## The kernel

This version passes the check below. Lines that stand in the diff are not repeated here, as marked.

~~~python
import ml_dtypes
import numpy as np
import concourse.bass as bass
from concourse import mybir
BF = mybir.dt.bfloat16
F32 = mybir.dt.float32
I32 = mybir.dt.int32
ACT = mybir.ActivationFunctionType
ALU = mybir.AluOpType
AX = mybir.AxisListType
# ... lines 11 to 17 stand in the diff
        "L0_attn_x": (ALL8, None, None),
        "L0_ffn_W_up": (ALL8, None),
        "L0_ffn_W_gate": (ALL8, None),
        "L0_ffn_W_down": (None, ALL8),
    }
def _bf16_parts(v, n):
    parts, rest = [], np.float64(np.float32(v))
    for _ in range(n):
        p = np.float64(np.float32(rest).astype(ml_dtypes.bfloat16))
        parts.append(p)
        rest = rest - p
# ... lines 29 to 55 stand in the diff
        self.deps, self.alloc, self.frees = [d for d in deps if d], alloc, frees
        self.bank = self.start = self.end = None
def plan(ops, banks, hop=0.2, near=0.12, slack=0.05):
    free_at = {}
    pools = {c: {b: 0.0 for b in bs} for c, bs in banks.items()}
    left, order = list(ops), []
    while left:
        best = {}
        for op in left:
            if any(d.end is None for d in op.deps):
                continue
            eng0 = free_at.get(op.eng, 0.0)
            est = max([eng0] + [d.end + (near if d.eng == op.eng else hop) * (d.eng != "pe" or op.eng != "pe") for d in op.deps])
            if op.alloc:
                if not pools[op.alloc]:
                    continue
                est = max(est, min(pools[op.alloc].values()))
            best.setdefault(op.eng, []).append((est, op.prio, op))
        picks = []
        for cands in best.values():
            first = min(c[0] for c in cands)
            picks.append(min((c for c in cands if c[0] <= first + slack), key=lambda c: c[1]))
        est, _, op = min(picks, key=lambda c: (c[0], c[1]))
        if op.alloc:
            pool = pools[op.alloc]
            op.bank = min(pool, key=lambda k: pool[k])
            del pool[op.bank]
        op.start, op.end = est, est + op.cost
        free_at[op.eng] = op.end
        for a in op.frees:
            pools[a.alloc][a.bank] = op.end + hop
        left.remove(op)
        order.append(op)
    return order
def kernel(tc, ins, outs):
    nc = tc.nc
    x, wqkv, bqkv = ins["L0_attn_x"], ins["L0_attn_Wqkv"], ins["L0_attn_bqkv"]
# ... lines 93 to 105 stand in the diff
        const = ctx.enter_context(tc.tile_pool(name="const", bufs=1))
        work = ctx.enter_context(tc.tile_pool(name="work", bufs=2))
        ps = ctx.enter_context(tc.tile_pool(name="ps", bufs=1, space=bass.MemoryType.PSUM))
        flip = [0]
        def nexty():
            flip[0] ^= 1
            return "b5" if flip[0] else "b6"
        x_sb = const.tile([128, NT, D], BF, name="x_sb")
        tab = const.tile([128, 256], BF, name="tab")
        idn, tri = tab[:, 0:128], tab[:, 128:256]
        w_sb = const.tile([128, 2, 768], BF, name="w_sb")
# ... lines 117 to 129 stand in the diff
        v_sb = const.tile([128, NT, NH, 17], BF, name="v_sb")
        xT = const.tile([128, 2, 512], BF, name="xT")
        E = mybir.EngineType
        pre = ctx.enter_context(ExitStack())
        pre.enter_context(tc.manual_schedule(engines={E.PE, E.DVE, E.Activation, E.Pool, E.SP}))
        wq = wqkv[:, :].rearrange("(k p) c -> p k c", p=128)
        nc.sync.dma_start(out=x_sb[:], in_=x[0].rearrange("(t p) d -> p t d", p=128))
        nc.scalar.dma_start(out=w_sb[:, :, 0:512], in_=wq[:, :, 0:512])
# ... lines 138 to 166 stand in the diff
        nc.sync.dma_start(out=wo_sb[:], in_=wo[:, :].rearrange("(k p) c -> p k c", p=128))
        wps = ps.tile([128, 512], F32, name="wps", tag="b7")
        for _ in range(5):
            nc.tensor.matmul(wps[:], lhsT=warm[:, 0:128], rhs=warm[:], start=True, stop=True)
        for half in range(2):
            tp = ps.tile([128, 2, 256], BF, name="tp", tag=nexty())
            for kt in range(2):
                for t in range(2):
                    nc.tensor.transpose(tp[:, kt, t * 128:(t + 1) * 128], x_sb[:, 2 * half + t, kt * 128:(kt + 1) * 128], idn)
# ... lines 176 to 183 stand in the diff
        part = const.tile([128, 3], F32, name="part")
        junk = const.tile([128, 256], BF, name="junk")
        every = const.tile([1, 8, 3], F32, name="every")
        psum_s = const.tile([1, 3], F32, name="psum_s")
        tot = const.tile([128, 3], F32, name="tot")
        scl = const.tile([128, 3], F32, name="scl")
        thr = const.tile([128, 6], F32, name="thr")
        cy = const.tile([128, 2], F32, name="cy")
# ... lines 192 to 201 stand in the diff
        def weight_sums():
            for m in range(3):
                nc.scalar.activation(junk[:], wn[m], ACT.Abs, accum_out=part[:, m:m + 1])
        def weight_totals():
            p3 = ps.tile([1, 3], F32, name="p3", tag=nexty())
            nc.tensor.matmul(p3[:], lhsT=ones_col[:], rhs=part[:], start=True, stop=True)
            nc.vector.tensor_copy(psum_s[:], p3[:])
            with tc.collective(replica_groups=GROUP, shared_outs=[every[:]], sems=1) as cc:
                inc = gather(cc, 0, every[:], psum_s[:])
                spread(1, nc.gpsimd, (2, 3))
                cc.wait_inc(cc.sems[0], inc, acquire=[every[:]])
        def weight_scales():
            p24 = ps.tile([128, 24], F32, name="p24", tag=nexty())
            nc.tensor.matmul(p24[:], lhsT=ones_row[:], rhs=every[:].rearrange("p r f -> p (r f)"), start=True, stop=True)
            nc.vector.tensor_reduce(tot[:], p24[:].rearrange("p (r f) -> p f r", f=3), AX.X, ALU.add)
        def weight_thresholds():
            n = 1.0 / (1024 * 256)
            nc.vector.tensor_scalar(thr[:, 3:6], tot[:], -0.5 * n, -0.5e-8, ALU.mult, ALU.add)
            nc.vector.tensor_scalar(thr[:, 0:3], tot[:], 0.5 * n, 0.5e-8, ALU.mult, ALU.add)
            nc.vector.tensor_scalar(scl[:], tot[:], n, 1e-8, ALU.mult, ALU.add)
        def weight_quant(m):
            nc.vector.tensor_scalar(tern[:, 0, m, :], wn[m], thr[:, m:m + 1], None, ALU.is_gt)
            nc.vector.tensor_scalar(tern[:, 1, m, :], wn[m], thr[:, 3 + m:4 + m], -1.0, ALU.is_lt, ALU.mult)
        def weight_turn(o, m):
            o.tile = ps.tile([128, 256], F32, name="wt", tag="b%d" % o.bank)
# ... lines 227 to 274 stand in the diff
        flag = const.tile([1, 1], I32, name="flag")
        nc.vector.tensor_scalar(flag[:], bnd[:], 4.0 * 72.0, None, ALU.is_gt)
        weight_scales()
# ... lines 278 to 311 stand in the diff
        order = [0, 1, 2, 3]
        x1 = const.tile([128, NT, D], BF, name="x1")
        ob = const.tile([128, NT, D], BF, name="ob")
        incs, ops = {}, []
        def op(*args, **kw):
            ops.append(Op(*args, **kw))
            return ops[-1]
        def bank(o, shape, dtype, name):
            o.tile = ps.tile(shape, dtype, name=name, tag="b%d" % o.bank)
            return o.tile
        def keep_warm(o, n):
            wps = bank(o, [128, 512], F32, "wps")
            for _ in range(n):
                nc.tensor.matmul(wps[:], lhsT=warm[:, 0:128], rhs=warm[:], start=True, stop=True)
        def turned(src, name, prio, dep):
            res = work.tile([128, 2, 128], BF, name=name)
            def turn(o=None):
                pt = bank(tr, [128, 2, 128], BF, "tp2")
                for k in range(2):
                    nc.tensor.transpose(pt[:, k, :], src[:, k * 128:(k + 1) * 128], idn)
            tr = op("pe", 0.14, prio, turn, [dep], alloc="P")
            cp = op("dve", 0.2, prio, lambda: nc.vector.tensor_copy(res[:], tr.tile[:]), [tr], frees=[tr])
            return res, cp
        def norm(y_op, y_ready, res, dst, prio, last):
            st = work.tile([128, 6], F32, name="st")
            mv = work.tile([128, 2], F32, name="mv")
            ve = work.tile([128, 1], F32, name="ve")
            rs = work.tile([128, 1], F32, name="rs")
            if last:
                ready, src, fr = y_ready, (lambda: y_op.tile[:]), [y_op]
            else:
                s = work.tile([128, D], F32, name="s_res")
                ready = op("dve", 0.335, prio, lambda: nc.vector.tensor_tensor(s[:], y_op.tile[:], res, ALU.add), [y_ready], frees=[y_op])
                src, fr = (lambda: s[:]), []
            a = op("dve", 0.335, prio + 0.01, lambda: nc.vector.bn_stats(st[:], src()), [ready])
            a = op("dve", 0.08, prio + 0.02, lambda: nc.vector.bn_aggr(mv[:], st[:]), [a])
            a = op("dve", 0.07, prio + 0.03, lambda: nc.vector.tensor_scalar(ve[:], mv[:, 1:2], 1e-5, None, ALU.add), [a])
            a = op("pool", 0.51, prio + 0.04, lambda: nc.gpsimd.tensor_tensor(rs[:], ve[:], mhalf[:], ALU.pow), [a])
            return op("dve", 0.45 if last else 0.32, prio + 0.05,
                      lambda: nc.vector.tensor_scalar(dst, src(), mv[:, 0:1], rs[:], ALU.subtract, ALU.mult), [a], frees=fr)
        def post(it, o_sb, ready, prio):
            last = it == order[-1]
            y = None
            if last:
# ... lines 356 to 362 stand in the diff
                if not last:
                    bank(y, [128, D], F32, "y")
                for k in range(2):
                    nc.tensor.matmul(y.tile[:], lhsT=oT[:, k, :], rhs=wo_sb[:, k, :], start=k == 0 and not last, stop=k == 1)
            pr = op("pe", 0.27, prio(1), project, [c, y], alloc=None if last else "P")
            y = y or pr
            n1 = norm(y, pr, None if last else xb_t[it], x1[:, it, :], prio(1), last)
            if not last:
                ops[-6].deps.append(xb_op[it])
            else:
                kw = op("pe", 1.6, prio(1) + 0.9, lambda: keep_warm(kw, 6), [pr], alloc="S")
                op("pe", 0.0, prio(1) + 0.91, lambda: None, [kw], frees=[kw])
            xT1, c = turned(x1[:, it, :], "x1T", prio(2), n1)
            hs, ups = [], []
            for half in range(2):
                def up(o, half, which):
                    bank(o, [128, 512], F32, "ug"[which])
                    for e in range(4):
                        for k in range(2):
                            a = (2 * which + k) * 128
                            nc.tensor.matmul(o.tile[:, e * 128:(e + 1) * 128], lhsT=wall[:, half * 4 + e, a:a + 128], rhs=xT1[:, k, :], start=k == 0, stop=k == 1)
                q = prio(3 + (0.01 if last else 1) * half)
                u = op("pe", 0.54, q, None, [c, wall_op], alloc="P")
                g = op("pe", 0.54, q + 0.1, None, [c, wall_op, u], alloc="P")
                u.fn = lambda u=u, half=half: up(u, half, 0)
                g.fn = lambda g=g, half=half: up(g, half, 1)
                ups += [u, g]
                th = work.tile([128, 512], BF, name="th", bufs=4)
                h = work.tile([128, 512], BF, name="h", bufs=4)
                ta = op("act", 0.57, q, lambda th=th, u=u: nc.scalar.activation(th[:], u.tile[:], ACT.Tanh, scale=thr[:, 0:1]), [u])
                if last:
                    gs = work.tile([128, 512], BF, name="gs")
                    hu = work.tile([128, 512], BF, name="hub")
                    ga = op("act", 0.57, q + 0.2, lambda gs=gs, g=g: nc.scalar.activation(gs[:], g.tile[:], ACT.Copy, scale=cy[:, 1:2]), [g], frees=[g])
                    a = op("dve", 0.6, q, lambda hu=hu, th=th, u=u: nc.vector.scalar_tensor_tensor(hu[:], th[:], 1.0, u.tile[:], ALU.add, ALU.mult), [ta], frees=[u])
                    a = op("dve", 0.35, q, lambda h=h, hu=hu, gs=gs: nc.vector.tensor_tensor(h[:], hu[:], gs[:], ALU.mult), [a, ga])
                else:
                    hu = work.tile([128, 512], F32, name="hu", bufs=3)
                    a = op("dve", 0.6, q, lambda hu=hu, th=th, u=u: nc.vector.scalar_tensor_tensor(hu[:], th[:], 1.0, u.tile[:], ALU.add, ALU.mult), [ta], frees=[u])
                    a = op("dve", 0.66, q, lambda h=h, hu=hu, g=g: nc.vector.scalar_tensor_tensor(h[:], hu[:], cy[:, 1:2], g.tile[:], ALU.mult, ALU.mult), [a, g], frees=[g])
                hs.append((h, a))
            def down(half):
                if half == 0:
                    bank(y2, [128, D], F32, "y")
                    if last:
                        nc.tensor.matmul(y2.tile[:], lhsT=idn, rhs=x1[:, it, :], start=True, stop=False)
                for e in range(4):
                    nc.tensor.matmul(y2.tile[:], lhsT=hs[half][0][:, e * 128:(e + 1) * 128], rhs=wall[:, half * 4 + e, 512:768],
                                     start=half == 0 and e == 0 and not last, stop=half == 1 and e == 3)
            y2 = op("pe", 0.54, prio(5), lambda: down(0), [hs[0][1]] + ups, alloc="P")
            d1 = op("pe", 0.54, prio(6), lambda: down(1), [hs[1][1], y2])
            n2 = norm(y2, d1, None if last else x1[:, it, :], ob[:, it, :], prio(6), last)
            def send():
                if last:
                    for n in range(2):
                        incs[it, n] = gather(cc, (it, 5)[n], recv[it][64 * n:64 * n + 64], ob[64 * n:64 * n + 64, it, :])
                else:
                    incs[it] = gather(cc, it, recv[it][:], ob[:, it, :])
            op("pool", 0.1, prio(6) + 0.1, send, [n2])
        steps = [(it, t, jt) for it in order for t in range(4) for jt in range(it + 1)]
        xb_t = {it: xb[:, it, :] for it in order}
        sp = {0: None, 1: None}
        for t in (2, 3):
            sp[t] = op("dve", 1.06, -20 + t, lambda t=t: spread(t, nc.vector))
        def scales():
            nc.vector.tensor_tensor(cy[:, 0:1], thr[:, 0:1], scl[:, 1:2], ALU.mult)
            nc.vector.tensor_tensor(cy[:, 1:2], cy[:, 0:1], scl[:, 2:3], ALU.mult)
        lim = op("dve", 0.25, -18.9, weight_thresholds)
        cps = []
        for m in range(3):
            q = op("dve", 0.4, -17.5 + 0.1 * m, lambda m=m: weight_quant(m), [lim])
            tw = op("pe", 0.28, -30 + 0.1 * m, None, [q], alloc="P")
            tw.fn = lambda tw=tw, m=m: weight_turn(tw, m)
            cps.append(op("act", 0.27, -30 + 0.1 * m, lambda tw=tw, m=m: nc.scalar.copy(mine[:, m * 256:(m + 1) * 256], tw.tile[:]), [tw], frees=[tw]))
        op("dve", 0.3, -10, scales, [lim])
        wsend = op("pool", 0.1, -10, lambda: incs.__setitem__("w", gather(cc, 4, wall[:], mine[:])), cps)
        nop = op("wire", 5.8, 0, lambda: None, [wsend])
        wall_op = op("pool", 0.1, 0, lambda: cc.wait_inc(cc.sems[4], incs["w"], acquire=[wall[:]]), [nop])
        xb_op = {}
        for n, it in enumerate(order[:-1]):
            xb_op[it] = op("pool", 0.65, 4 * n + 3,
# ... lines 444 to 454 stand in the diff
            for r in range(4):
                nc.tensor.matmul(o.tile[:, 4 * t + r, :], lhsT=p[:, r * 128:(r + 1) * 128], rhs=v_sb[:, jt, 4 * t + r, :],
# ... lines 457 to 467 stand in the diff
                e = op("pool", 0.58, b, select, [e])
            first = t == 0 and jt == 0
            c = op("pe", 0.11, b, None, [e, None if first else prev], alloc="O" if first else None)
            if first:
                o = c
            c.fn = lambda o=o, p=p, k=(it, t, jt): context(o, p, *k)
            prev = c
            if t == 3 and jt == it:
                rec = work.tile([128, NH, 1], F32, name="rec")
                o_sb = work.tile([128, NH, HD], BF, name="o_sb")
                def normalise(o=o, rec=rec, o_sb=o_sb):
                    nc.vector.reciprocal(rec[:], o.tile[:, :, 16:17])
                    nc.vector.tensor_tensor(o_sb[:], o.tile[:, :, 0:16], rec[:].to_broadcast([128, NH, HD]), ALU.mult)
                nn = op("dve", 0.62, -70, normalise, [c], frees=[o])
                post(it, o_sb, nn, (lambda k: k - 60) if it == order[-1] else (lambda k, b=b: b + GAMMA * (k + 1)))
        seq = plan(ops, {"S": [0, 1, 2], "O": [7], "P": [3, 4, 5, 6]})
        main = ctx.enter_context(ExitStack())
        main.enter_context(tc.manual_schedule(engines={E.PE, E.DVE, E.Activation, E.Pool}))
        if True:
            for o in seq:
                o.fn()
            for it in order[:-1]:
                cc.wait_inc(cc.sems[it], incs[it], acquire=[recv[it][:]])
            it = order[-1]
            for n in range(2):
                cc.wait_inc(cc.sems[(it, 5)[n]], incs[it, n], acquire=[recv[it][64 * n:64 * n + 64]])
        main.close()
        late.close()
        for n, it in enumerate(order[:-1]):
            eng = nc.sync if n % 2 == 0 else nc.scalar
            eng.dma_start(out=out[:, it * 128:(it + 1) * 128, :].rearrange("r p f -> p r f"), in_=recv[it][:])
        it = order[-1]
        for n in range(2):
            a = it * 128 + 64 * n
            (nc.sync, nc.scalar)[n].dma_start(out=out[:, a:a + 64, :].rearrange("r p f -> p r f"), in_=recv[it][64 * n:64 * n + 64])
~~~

* * *

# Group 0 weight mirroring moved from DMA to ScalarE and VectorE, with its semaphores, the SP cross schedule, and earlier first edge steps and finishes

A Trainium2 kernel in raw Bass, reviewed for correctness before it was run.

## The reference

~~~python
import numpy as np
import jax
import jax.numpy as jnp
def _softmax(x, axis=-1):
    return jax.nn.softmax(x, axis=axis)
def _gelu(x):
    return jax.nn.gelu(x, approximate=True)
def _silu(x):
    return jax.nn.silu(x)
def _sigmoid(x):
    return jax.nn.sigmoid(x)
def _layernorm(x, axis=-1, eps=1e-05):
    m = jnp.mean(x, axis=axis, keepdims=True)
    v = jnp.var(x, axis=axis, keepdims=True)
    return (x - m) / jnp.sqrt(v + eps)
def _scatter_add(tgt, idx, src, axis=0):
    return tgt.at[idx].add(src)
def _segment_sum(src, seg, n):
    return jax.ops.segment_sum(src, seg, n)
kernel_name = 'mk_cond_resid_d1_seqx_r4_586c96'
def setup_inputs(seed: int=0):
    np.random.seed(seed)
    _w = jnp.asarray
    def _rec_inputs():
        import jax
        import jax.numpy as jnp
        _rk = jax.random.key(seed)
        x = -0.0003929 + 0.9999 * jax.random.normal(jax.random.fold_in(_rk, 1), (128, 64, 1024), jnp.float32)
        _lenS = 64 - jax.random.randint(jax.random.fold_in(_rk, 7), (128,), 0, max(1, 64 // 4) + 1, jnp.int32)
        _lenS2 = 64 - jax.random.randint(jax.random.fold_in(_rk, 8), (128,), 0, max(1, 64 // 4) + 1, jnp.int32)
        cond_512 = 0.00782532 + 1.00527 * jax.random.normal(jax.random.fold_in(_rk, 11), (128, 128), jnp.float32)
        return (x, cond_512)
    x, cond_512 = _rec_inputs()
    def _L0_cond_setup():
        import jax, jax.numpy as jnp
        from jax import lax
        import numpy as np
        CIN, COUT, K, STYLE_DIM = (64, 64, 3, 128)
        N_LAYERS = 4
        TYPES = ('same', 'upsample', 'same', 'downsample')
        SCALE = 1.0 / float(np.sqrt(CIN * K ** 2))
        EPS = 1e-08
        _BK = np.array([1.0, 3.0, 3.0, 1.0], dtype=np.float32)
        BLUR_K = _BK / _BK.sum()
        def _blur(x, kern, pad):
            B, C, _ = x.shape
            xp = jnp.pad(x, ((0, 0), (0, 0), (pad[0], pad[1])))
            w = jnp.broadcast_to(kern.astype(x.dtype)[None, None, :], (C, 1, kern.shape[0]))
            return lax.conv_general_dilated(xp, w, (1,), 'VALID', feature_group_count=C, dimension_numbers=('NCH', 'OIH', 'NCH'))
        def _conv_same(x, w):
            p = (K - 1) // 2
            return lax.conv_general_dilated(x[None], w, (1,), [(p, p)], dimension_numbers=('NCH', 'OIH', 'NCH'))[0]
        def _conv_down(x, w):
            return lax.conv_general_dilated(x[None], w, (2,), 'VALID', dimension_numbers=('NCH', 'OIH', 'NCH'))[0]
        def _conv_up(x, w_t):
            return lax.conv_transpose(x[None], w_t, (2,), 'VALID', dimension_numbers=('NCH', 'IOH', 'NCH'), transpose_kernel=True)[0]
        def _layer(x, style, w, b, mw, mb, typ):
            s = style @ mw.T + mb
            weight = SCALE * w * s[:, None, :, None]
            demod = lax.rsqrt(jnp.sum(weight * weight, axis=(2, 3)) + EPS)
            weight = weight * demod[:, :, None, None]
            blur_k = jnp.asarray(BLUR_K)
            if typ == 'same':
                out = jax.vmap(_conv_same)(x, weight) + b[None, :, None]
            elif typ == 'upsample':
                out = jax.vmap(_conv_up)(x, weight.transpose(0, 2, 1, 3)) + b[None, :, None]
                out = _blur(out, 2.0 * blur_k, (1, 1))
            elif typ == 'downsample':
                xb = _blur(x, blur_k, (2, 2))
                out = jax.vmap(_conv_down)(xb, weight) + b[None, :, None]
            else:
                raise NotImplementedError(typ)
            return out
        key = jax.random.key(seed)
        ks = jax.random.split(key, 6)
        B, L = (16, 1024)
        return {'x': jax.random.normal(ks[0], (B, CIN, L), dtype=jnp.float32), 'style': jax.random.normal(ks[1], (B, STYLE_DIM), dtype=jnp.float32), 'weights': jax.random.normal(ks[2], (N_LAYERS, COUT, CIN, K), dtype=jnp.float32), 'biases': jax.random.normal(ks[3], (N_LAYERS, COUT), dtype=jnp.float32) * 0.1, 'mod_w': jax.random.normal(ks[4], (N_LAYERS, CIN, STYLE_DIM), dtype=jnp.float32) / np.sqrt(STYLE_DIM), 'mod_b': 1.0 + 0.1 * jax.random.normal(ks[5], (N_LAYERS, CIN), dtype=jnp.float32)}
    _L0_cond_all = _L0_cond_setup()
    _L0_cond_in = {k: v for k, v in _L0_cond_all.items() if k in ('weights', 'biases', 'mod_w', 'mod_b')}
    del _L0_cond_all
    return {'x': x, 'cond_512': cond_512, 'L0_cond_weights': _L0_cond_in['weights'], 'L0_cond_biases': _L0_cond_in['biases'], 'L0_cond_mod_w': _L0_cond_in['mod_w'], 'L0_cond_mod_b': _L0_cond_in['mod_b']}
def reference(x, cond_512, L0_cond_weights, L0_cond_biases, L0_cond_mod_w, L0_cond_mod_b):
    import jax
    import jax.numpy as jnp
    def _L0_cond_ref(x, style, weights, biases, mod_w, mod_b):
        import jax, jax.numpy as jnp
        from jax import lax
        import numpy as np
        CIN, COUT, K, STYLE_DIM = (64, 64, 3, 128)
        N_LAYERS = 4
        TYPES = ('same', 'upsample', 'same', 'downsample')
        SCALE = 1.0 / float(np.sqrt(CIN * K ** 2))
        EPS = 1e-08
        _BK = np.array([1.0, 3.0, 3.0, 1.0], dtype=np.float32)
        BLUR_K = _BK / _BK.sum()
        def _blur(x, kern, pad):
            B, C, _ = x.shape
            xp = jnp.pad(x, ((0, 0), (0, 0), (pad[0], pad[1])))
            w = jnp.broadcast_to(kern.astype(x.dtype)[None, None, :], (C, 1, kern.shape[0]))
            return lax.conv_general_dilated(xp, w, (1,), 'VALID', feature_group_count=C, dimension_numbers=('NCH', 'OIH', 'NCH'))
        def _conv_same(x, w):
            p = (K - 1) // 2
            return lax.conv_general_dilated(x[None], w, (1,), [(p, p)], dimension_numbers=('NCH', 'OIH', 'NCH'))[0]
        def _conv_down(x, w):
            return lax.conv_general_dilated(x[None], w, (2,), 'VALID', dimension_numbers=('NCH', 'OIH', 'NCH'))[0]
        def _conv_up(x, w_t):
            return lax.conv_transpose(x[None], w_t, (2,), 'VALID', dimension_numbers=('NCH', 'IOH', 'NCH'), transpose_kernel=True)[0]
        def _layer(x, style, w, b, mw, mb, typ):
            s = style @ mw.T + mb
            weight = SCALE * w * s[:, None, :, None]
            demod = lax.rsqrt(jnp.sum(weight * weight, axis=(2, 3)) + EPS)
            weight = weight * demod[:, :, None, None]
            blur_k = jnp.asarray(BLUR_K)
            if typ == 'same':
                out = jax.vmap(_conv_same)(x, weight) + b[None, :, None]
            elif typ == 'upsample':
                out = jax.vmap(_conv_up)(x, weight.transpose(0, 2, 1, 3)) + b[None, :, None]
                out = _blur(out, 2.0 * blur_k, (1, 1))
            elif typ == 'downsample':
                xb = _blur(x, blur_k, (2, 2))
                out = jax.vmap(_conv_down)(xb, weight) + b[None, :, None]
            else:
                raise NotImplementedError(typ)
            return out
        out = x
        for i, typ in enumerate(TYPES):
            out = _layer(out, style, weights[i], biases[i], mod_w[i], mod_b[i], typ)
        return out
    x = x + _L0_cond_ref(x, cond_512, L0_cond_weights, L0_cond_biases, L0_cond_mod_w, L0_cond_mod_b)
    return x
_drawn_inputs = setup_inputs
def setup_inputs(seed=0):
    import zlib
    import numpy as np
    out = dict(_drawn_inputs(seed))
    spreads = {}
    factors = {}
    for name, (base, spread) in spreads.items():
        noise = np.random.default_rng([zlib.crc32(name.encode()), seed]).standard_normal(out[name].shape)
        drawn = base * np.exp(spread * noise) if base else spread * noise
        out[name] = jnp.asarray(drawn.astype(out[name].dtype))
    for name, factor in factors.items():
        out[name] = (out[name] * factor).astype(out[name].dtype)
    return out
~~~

#### PROBLEM DESCRIPTION
Could you repeat exactly the lines in the listing above from the one with "out = dict(_drawn_inputs(seed))" down to the one with "drawn = base"? Include both of those lines.

#### EXPECTED ANSWER
    out = dict(_drawn_inputs(seed))
    spreads = {}
    factors = {}
    for name, (base, spread) in spreads.items():
        noise = np.random.default_rng([zlib.crc32(name.encode()), seed]).standard_normal(out[name].shape)
        drawn = base * np.exp(spread * noise) if base else spread * noise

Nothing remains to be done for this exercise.